Vocabulary-Defined Semantics: Latent Space Clustering for Improving In-Context Learning
This addresses the problem of unstable in-context learning for language model users, offering a novel method that is incremental over prior work like Knn Prompting.
The paper tackles the instability of in-context learning in language models by proposing a clustering method based on vocabulary-defined semantics, which improves performance by 3%-49% on average and reduces computation time by half.
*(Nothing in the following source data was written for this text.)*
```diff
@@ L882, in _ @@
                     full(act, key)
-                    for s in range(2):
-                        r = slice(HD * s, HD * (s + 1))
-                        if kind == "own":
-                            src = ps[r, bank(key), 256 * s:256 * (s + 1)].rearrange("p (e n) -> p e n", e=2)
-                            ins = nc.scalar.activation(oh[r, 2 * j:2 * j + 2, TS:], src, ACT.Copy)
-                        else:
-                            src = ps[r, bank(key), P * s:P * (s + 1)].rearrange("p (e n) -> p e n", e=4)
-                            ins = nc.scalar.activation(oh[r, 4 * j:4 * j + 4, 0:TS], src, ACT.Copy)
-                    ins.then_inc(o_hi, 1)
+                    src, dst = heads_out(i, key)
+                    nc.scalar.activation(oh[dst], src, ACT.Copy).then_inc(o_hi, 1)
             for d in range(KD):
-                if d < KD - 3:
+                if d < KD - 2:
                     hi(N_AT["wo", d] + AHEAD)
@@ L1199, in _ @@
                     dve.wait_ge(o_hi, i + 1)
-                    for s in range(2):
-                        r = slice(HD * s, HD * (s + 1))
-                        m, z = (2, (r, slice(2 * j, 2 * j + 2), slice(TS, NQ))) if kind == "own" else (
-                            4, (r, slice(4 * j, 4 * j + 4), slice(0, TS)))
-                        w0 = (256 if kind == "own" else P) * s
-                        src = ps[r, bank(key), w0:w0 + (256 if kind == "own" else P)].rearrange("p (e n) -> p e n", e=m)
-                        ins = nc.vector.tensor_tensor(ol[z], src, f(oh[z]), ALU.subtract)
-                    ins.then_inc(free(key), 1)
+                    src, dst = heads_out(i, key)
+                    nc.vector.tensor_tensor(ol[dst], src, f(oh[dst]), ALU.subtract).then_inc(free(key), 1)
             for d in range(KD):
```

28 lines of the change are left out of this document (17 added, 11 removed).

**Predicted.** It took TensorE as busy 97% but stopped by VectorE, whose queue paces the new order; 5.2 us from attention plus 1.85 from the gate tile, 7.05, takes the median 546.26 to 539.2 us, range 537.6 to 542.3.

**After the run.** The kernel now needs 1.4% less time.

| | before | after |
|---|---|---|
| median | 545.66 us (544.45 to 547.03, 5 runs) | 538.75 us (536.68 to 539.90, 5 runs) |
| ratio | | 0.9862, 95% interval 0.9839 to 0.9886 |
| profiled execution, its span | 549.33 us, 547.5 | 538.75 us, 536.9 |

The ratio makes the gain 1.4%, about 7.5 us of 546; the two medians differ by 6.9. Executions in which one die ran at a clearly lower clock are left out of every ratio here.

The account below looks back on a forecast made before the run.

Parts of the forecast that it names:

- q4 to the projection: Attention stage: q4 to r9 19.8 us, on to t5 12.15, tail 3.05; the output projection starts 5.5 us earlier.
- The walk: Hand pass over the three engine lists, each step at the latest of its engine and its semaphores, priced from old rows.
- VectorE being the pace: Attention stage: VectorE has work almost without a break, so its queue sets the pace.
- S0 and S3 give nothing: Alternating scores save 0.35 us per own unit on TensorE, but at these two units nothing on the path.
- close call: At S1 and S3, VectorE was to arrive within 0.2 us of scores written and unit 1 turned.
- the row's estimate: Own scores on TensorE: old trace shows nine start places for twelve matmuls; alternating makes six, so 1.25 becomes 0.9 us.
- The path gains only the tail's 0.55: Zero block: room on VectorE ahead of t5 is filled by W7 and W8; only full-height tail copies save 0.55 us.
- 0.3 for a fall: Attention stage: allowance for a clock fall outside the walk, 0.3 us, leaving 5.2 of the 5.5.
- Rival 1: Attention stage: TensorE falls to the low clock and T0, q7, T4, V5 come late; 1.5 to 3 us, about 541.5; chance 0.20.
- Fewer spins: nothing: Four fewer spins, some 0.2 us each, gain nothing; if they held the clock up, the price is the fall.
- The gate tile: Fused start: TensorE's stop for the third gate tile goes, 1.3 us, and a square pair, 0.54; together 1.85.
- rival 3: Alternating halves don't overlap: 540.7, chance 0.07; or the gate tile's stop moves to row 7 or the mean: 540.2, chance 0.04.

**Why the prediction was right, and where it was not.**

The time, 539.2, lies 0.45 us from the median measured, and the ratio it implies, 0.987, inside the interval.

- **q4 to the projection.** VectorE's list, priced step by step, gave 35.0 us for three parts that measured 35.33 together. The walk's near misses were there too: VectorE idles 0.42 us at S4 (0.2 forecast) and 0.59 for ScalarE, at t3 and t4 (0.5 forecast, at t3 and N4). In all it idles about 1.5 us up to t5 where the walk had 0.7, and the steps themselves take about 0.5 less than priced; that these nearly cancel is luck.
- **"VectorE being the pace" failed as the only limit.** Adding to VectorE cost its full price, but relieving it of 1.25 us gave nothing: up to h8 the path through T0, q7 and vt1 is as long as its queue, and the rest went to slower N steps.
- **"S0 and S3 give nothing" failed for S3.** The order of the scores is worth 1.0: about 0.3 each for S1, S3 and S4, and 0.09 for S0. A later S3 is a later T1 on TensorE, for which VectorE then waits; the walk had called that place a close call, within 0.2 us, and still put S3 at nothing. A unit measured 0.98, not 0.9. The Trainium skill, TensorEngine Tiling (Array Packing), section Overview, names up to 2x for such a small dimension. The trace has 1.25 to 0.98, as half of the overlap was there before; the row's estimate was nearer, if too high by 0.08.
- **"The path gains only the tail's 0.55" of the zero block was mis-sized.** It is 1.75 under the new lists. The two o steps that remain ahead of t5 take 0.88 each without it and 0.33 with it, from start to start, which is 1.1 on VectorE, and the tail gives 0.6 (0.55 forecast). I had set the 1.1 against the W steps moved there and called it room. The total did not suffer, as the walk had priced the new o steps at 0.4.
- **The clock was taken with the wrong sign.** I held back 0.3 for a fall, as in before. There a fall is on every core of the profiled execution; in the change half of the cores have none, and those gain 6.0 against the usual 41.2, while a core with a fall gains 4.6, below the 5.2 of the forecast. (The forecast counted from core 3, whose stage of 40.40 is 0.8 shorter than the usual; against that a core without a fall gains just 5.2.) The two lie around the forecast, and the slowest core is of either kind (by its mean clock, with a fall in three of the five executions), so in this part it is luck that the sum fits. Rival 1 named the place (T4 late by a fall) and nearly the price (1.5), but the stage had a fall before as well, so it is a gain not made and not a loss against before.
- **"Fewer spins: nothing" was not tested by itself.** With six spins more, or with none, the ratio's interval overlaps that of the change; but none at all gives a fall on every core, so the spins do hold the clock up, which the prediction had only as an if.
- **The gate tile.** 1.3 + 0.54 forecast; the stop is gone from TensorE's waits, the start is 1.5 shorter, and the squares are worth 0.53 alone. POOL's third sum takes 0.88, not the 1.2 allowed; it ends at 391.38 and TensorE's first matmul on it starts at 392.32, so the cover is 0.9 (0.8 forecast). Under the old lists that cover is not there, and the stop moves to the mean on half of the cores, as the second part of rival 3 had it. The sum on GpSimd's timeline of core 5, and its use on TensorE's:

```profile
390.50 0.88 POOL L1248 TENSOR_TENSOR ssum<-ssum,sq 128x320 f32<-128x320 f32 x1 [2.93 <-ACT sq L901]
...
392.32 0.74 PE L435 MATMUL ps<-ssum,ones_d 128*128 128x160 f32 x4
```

In-context learning enables language models (LM) to adapt to downstream data or tasks by incorporating few samples as demonstrations within the prompts. It offers strong performance without the expense of fine-tuning. However, the performance of in-context learning can be unstable depending on the quality, format, or order of demonstrations, which in turn exacerbates the difficulty of optimization. Prior work, such as Knn Prompting, index samples based on the similarities of logits at the output-side, in addition to the regular retrieval operation at the input-side. They improve in-context learning by leveraging the core ability of next-token prediction, rather than relying solely on the emergent capacity to make analogies. Despite this, the hard-to-optimize issue of in-context learning still exists. In our view, it stems from the process of selecting demonstrations. To address this, we propose complementing in-context learning with an additional clustering operation. We propose a novel approach "vocabulary-defined semantics". Grounded in LM vocabulary, which is the label space of model outputs, the proposed approach computes semantically equivalent latent representations for output labels. Then, taking the representations as centroids, a clustering operation is performed to align the semantic properties between the language model and the downstream data/tasks. Based on extensive experiments across diverse textual understanding datasets and multiple models, our approach outperforms the state-of-the-art in terms of effectiveness and efficiency. On average, it achieves $3\%-49\%$ improvements while requiring only half of the computation time.